WORK TASK: Each line from the beginning of the data below through the line containing "0, b, range(KD))" should be repeated exactly, please.

Data extracted from a collection:

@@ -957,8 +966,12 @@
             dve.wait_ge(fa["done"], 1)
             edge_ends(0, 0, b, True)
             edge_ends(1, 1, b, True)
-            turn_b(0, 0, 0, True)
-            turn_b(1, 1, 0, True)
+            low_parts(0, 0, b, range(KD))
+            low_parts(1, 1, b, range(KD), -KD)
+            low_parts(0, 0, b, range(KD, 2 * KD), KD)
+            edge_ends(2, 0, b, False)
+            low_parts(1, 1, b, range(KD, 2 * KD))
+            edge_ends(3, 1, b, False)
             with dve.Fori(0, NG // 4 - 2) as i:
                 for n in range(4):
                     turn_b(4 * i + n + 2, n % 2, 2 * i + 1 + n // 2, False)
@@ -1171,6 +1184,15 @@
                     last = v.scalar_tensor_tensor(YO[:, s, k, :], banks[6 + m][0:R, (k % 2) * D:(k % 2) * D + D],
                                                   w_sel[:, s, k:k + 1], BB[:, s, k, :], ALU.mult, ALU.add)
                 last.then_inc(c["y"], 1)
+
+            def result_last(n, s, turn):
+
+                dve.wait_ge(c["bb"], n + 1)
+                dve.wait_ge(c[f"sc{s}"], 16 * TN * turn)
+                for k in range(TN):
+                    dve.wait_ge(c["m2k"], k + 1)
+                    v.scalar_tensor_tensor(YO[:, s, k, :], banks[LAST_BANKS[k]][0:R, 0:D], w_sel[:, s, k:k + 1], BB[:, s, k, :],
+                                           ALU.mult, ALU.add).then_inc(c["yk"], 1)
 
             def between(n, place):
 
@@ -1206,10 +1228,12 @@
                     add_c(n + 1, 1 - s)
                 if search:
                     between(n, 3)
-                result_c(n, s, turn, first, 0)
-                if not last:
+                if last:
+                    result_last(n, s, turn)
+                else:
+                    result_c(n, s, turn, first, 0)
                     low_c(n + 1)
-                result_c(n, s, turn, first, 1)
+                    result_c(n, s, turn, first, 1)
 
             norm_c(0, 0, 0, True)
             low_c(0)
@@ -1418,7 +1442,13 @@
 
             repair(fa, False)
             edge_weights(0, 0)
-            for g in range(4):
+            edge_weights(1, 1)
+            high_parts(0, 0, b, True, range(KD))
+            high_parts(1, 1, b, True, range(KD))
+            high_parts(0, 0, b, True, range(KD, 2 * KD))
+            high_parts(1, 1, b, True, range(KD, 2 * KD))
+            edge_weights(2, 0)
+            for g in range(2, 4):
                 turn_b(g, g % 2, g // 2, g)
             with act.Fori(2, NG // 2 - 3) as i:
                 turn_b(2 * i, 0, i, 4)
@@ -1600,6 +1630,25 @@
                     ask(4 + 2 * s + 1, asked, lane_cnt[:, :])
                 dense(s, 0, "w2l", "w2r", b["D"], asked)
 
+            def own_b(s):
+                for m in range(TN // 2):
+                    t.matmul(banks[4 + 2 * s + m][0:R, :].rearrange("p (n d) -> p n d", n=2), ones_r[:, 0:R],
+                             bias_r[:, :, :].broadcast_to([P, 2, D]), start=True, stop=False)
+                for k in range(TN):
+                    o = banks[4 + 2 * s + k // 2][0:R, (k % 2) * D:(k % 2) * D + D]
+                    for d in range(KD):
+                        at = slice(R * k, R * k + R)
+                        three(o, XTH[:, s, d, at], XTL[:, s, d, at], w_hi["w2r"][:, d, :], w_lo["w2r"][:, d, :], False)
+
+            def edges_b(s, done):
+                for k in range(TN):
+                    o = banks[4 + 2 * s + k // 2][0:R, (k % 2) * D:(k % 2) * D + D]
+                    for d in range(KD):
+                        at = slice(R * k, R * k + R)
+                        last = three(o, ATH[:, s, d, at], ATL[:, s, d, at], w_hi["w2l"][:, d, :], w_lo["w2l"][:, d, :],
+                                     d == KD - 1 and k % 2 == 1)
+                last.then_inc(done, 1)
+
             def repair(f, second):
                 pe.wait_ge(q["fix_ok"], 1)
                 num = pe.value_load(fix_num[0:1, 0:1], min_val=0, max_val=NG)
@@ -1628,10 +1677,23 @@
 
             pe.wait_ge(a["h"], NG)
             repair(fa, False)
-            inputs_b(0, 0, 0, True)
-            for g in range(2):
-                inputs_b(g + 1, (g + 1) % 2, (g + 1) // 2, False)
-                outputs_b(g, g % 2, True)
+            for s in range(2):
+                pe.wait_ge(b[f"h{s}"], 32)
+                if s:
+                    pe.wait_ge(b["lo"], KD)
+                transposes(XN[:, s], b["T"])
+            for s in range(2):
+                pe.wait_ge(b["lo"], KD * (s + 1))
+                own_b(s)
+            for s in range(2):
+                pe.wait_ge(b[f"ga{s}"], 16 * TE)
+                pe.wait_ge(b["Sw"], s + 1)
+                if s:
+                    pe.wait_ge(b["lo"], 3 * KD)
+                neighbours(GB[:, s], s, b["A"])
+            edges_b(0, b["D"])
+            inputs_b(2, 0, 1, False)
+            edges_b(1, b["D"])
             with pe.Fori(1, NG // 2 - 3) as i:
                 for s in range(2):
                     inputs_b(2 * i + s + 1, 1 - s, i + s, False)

RESULT FOR THIS TASK:
@@ -957,8 +966,12 @@
             dve.wait_ge(fa["done"], 1)
             edge_ends(0, 0, b, True)
             edge_ends(1, 1, b, True)
-            turn_b(0, 0, 0, True)
-            turn_b(1, 1, 0, True)
+            low_parts(0, 0, b, range(KD))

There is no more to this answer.